Primeira parte do tratamento.
Registo dos acontecimentos do dia anterior por escrito, por parte do paciente. 
3 de Maio, dia seguinte à sua chegada ao Hospital. 

Mr. John foi internado no Hospital Psiquiátrico no qual eu fiz o meu internato, e o qual frequento regularmente na minha busca do conhecimento total sobre a mente humana. A minha sugestão foi aceite de bom grado pela família mais próxima do paciente. A sua situação agravara-se nas últimas semanas. Os seus comportamentos revelaram-se perigosos para si próprio. O seu próximo passo poderia-o ter deixado a uma curta distância do abismo da auto-destruição. Todos podem ser tratados, segundo acho.  Agora que o tenho a meu cuidado, terei a oportunidade de o estudar e por fim, curá-lo. Devo trazê-lo de volta da  escuridão na qual ele se encontra envolto, impotente. O paciente encontra-se sedado. Deixei-o na sua cela poucos minutos após a entrevista.
Esta foi a pequena exposição do paciente tendo em conta os acontecimentos do dia de ontem, a sua chegada ao hospital. Acredito que desta maneira o paciente aos poucos retome a sua consciência sobre o que é verdadeiro nisto tudo.

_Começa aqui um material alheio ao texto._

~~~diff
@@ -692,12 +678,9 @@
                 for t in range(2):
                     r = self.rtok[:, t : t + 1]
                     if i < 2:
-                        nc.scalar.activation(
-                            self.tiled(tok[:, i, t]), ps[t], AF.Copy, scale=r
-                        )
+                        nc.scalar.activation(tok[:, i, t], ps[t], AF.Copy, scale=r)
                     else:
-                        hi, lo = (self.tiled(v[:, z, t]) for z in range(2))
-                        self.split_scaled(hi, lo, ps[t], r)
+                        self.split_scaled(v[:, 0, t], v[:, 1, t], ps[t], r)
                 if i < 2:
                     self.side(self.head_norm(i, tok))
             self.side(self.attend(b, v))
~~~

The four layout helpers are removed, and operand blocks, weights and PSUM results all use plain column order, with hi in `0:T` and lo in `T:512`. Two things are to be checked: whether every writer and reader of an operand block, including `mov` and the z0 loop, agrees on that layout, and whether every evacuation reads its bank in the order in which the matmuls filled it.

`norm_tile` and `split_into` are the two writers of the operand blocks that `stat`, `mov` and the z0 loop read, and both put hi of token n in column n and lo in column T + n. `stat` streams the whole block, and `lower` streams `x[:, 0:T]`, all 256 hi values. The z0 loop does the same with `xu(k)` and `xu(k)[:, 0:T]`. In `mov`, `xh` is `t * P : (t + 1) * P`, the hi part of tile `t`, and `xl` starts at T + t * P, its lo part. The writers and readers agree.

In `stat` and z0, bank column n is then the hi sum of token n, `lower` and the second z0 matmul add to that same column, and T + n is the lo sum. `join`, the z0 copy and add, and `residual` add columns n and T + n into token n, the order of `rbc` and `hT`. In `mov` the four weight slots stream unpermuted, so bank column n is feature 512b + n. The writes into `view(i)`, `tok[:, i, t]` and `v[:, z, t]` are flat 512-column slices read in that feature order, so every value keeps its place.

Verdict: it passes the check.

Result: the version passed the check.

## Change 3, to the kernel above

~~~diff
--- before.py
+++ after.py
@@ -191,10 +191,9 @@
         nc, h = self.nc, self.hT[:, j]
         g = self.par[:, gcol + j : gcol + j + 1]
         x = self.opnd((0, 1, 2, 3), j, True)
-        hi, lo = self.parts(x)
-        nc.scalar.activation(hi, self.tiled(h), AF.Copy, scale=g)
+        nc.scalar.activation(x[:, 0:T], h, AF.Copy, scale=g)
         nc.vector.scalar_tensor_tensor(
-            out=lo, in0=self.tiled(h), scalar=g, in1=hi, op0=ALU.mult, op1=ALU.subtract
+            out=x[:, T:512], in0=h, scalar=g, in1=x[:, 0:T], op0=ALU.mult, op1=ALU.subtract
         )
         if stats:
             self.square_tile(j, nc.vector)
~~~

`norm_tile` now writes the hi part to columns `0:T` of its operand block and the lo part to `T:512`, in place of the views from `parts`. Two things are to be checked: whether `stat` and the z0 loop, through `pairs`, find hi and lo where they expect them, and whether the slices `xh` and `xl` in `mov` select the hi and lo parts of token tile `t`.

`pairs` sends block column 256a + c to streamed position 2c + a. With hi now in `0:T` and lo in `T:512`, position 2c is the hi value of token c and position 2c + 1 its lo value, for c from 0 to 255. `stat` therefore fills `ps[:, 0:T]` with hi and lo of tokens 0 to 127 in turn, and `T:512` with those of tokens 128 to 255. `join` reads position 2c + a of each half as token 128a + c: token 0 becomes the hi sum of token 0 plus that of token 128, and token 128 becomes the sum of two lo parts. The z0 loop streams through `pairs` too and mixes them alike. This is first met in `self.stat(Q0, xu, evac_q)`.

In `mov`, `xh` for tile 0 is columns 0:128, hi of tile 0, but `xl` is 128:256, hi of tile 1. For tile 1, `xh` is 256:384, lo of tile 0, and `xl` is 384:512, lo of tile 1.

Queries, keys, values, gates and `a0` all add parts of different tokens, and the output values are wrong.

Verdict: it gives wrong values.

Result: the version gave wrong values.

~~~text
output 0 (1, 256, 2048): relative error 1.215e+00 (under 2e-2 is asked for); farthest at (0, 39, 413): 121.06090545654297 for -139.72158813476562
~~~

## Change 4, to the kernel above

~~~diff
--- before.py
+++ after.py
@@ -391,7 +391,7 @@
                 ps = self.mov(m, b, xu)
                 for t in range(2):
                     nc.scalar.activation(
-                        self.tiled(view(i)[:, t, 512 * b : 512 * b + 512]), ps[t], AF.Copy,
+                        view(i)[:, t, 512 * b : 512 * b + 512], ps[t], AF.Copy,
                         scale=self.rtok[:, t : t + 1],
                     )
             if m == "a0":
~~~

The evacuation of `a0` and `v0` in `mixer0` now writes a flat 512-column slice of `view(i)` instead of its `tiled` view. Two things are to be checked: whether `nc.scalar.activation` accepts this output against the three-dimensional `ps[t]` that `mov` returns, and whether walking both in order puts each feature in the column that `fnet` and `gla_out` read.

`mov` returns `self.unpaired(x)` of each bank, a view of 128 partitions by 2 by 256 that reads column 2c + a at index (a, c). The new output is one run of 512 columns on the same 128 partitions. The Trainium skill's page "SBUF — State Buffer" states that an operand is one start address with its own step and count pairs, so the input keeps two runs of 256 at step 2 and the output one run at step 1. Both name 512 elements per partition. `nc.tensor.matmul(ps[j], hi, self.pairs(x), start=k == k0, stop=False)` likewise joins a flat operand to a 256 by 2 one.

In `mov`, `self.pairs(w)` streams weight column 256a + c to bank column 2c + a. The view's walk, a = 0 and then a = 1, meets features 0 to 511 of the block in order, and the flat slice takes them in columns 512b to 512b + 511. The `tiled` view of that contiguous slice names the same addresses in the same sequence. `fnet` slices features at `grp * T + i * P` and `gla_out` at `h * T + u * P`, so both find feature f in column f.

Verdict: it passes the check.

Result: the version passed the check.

Encontra-se ainda em negação, segundo me pareceu durante a consulta que levei a cabo hoje de manhã. Acredita que se encontra preso numa das suas ilusões, convencendo-se nada disto é real, como eu próprio lhe tinha dito sobre as suas recorrentes alucinações passadas. Temo que apenas o tempo o pode ajudar a acreditar de novo que isto é a verdadeira realidade, a nossa realidade. Talvez nessa altura o possa verdadeiramente ajudar a voltar ao que era antes, o pacato John Wayworth.